## TO DO
Copy each line of the following material exactly.

+===+

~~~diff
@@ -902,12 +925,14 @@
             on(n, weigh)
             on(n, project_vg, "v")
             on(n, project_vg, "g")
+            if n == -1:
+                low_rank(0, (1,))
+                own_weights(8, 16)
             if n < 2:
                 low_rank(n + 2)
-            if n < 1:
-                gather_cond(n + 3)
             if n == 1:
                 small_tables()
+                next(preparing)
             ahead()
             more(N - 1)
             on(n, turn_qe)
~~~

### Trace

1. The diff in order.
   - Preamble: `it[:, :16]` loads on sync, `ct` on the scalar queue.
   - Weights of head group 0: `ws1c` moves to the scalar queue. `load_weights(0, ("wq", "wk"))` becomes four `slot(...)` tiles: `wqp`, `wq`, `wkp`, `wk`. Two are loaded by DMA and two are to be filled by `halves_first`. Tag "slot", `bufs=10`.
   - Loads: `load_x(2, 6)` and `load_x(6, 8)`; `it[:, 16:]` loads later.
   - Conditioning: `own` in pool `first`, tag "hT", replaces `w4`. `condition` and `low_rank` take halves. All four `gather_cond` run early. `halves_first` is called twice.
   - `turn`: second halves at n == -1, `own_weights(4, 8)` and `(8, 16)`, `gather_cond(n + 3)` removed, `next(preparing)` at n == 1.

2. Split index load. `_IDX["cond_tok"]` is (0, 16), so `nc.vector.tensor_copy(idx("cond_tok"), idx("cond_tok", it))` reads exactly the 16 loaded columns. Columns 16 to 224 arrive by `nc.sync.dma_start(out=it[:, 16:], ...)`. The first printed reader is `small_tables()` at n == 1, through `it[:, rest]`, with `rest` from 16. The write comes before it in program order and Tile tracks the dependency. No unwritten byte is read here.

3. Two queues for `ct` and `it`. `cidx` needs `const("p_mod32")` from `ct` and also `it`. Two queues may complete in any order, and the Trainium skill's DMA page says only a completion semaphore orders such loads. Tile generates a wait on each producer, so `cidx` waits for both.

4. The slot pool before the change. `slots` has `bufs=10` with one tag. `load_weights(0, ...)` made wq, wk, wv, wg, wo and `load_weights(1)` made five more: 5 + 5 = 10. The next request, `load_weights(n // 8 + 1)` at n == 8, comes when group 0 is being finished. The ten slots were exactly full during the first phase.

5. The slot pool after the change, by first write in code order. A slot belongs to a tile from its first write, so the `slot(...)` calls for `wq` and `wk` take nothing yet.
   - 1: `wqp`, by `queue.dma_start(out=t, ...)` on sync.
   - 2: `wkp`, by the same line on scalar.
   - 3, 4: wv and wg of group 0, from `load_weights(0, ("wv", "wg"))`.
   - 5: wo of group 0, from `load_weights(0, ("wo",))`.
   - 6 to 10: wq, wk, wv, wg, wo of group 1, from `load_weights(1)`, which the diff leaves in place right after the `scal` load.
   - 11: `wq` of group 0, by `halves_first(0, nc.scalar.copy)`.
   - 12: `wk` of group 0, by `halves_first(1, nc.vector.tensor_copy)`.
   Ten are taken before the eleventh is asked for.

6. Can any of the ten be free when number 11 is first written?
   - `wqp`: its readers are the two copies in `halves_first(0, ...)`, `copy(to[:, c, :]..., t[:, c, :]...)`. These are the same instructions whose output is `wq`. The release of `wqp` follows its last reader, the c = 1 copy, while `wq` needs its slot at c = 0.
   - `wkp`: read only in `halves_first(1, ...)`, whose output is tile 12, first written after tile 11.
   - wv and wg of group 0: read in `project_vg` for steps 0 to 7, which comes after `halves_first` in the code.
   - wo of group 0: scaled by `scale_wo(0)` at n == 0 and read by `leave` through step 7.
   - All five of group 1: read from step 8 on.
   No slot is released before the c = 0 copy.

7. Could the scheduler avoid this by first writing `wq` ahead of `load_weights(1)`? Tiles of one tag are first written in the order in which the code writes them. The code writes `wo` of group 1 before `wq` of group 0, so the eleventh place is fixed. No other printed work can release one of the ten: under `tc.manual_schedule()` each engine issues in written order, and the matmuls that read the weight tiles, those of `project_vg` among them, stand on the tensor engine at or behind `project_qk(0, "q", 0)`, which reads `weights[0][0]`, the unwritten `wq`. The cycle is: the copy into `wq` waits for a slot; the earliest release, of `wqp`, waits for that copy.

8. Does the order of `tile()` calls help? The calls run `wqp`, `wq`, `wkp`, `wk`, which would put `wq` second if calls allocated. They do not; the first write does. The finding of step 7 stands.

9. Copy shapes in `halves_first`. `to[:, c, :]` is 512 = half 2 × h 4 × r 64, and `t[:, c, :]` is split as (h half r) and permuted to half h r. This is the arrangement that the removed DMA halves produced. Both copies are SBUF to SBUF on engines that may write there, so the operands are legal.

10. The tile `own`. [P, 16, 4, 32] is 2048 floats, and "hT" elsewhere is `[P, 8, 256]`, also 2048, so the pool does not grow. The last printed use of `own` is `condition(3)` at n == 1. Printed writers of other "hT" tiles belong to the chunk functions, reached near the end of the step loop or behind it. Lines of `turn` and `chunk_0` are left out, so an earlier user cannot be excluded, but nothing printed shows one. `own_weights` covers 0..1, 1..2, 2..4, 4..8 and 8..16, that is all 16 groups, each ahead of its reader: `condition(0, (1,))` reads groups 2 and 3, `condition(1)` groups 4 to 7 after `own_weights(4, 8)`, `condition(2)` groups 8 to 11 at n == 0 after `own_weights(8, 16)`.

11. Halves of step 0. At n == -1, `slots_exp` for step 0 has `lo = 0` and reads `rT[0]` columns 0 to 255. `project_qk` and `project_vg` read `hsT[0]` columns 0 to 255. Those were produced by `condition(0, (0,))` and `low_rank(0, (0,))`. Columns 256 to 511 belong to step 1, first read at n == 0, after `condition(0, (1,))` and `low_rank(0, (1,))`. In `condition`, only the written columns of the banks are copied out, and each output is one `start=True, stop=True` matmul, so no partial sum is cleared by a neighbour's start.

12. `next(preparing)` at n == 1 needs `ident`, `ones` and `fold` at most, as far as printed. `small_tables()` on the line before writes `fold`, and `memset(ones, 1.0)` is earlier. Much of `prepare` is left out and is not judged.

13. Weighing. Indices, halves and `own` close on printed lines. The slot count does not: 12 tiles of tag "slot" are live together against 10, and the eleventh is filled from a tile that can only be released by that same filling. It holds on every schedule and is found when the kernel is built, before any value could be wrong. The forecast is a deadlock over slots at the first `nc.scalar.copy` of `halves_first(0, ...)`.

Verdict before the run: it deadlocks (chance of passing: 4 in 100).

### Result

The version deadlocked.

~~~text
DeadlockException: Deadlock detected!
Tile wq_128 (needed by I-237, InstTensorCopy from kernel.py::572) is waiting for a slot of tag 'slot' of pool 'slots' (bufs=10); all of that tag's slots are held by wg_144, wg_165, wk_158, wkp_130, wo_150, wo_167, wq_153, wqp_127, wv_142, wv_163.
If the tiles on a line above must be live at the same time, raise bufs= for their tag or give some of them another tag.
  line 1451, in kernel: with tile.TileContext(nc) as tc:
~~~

+===+

## EXERCISE OUTPUT
~~~diff
@@ -902,12 +925,14 @@
             on(n, weigh)
             on(n, project_vg, "v")
             on(n, project_vg, "g")
+            if n == -1:
+                low_rank(0, (1,))
+                own_weights(8, 16)
             if n < 2:
                 low_rank(n + 2)
-            if n < 1:
-                gather_cond(n + 3)
             if n == 1:
                 small_tables()
+                next(preparing)
             ahead()
             more(N - 1)
             on(n, turn_qe)
~~~

### Trace

1. The diff in order.
   - Preamble: `it[:, :16]` loads on sync, `ct` on the scalar queue.
   - Weights of head group 0: `ws1c` moves to the scalar queue. `load_weights(0, ("wq", "wk"))` becomes four `slot(...)` tiles: `wqp`, `wq`, `wkp`, `wk`. Two are loaded by DMA and two are to be filled by `halves_first`. Tag "slot", `bufs=10`.
   - Loads: `load_x(2, 6)` and `load_x(6, 8)`; `it[:, 16:]` loads later.
   - Conditioning: `own` in pool `first`, tag "hT", replaces `w4`. `condition` and `low_rank` take halves. All four `gather_cond` run early. `halves_first` is called twice.
   - `turn`: second halves at n == -1, `own_weights(4, 8)` and `(8, 16)`, `gather_cond(n + 3)` removed, `next(preparing)` at n == 1.

2. Split index load. `_IDX["cond_tok"]` is (0, 16), so `nc.vector.tensor_copy(idx("cond_tok"), idx("cond_tok", it))` reads exactly the 16 loaded columns. Columns 16 to 224 arrive by `nc.sync.dma_start(out=it[:, 16:], ...)`. The first printed reader is `small_tables()` at n == 1, through `it[:, rest]`, with `rest` from 16. The write comes before it in program order and Tile tracks the dependency. No unwritten byte is read here.

3. Two queues for `ct` and `it`. `cidx` needs `const("p_mod32")` from `ct` and also `it`. Two queues may complete in any order, and the Trainium skill's DMA page says only a completion semaphore orders such loads. Tile generates a wait on each producer, so `cidx` waits for both.

4. The slot pool before the change. `slots` has `bufs=10` with one tag. `load_weights(0, ...)` made wq, wk, wv, wg, wo and `load_weights(1)` made five more: 5 + 5 = 10. The next request, `load_weights(n // 8 + 1)` at n == 8, comes when group 0 is being finished. The ten slots were exactly full during the first phase.

5. The slot pool after the change, by first write in code order. A slot belongs to a tile from its first write, so the `slot(...)` calls for `wq` and `wk` take nothing yet.
   - 1: `wqp`, by `queue.dma_start(out=t, ...)` on sync.
   - 2: `wkp`, by the same line on scalar.
   - 3, 4: wv and wg of group 0, from `load_weights(0, ("wv", "wg"))`.
   - 5: wo of group 0, from `load_weights(0, ("wo",))`.
   - 6 to 10: wq, wk, wv, wg, wo of group 1, from `load_weights(1)`, which the diff leaves in place right after the `scal` load.
   - 11: `wq` of group 0, by `halves_first(0, nc.scalar.copy)`.
   - 12: `wk` of group 0, by `halves_first(1, nc.vector.tensor_copy)`.
   Ten are taken before the eleventh is asked for.

6. Can any of the ten be free when number 11 is first written?
   - `wqp`: its readers are the two copies in `halves_first(0, ...)`, `copy(to[:, c, :]..., t[:, c, :]...)`. These are the same instructions whose output is `wq`. The release of `wqp` follows its last reader, the c = 1 copy, while `wq` needs its slot at c = 0.
   - `wkp`: read only in `halves_first(1, ...)`, whose output is tile 12, first written after tile 11.
   - wv and wg of group 0: read in `project_vg` for steps 0 to 7, which comes after `halves_first` in the code.
   - wo of group 0: scaled by `scale_wo(0)` at n == 0 and read by `leave` through step 7.
   - All five of group 1: read from step 8 on.
   No slot is released before the c = 0 copy.

7. Could the scheduler avoid this by first writing `wq` ahead of `load_weights(1)`? Tiles of one tag are first written in the order in which the code writes them. The code writes `wo` of group 1 before `wq` of group 0, so the eleventh place is fixed. No other printed work can release one of the ten: under `tc.manual_schedule()` each engine issues in written order, and the matmuls that read the weight tiles, those of `project_vg` among them, stand on the tensor engine at or behind `project_qk(0, "q", 0)`, which reads `weights[0][0]`, the unwritten `wq`. The cycle is: the copy into `wq` waits for a slot; the earliest release, of `wqp`, waits for that copy.

8. Does the order of `tile()` calls help? The calls run `wqp`, `wq`, `wkp`, `wk`, which would put `wq` second if calls allocated. They do not; the first write does. The finding of step 7 stands.

9. Copy shapes in `halves_first`. `to[:, c, :]` is 512 = half 2 × h 4 × r 64, and `t[:, c, :]` is split as (h half r) and permuted to half h r. This is the arrangement that the removed DMA halves produced. Both copies are SBUF to SBUF on engines that may write there, so the operands are legal.

10. The tile `own`. [P, 16, 4, 32] is 2048 floats, and "hT" elsewhere is `[P, 8, 256]`, also 2048, so the pool does not grow. The last printed use of `own` is `condition(3)` at n == 1. Printed writers of other "hT" tiles belong to the chunk functions, reached near the end of the step loop or behind it. Lines of `turn` and `chunk_0` are left out, so an earlier user cannot be excluded, but nothing printed shows one. `own_weights` covers 0..1, 1..2, 2..4, 4..8 and 8..16, that is all 16 groups, each ahead of its reader: `condition(0, (1,))` reads groups 2 and 3, `condition(1)` groups 4 to 7 after `own_weights(4, 8)`, `condition(2)` groups 8 to 11 at n == 0 after `own_weights(8, 16)`.

11. Halves of step 0. At n == -1, `slots_exp` for step 0 has `lo = 0` and reads `rT[0]` columns 0 to 255. `project_qk` and `project_vg` read `hsT[0]` columns 0 to 255. Those were produced by `condition(0, (0,))` and `low_rank(0, (0,))`. Columns 256 to 511 belong to step 1, first read at n == 0, after `condition(0, (1,))` and `low_rank(0, (1,))`. In `condition`, only the written columns of the banks are copied out, and each output is one `start=True, stop=True` matmul, so no partial sum is cleared by a neighbour's start.

12. `next(preparing)` at n == 1 needs `ident`, `ones` and `fold` at most, as far as printed. `small_tables()` on the line before writes `fold`, and `memset(ones, 1.0)` is earlier. Much of `prepare` is left out and is not judged.

13. Weighing. Indices, halves and `own` close on printed lines. The slot count does not: 12 tiles of tag "slot" are live together against 10, and the eleventh is filled from a tile that can only be released by that same filling. It holds on every schedule and is found when the kernel is built, before any value could be wrong. The forecast is a deadlock over slots at the first `nc.scalar.copy` of `halves_first(0, ...)`.

Verdict before the run: it deadlocks (chance of passing: 4 in 100).

### Result

The version deadlocked.

~~~text
DeadlockException: Deadlock detected!
Tile wq_128 (needed by I-237, InstTensorCopy from kernel.py::572) is waiting for a slot of tag 'slot' of pool 'slots' (bufs=10); all of that tag's slots are held by wg_144, wg_165, wk_158, wkp_130, wo_150, wo_167, wq_153, wqp_127, wv_142, wv_163.
If the tiles on a line above must be live at the same time, raise bufs= for their tag or give some of them another tag.
  line 1451, in kernel: with tile.TileContext(nc) as tc:
~~~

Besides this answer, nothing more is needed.